“I’m just now starting to be able to realize how long it’s been,” said Bell of his days playing baseball, going from a Little League phenom to a top prospect in the Los Angeles Angels of Anaheim organization. “The dream is finally here, it seems like I’m living something out that’s been written in a book.”
A storybook perhaps.
On Saturday, Bell was pulled rather quickly from his start with the Salt Lake Bees, the triple-A affiliate of the Angels, and informed by Bees Manager Bobby Mitchell that he had been called up to play for the Angels.
“I pretty much just started crying right there,” Bell said.
The former News-Press Athlete of the Year and multiple-time All-Area Baseball Player of the Year said it had not quite set in that he was now a Major League Baseball player, but added that it likely would today, as he’s scheduled to join the team a day before his scheduled Major League debut against the Tampa Bay Rays at 12:35 p.m. Wednesday at Angel Stadium.
“I’m as thrilled for Trevor as I could be for my own son,” said Bill Hertz, Bell’s agent who’s known him since coaching him in Little League. “Trevor, for me, is more than a player, he’s like one of my sons.

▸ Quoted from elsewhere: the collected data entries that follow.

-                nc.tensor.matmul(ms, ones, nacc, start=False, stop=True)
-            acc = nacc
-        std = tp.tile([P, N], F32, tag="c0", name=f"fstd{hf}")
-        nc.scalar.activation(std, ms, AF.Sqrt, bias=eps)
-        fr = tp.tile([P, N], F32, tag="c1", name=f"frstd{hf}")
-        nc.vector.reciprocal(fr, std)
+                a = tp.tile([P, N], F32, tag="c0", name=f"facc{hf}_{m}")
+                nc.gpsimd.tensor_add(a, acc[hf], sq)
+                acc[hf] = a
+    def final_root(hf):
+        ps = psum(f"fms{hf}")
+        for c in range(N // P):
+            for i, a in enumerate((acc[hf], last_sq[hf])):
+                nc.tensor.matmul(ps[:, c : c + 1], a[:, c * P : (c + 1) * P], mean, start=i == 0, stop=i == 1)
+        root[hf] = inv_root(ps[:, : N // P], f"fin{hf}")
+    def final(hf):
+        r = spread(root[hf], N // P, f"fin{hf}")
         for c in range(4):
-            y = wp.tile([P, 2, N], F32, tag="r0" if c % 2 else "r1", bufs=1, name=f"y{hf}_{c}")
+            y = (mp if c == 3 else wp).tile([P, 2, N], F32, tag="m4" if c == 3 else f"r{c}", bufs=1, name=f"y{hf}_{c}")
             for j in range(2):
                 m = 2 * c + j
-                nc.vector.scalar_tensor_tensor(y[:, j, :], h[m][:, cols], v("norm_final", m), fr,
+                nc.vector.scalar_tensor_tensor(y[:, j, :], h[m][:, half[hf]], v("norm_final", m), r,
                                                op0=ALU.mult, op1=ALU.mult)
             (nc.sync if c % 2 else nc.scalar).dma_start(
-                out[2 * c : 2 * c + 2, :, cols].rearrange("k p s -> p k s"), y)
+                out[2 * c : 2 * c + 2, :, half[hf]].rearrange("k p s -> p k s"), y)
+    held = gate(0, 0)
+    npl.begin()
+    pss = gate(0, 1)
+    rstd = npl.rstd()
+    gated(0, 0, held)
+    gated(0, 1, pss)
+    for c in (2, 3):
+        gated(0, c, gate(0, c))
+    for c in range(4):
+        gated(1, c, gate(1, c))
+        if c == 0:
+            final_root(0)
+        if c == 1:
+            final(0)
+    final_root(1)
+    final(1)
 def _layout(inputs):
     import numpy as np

“He’s worked really hard and he deserves this.”
After throwing two scoreless innings for Salt Lake against visiting Memphis, Bell was told by Mitchell that the young right-hander looked a bit off. Mitchell asked Bell if he was hurt, to which Bell, puzzled, said he was fine. Nonetheless, Mitchell told him he was pulling him from the game, puzzling Bell further before Mitchell came clean that he had been called up to the majors.
Hertz was one of many who received a call from Bell after he received news. Another was Crescenta Valley High Coach Phil Torres, who skippered Bell for all four seasons with the Falcons.
“We’re excited for him,” Torres said. “He’s really, really worked hard.”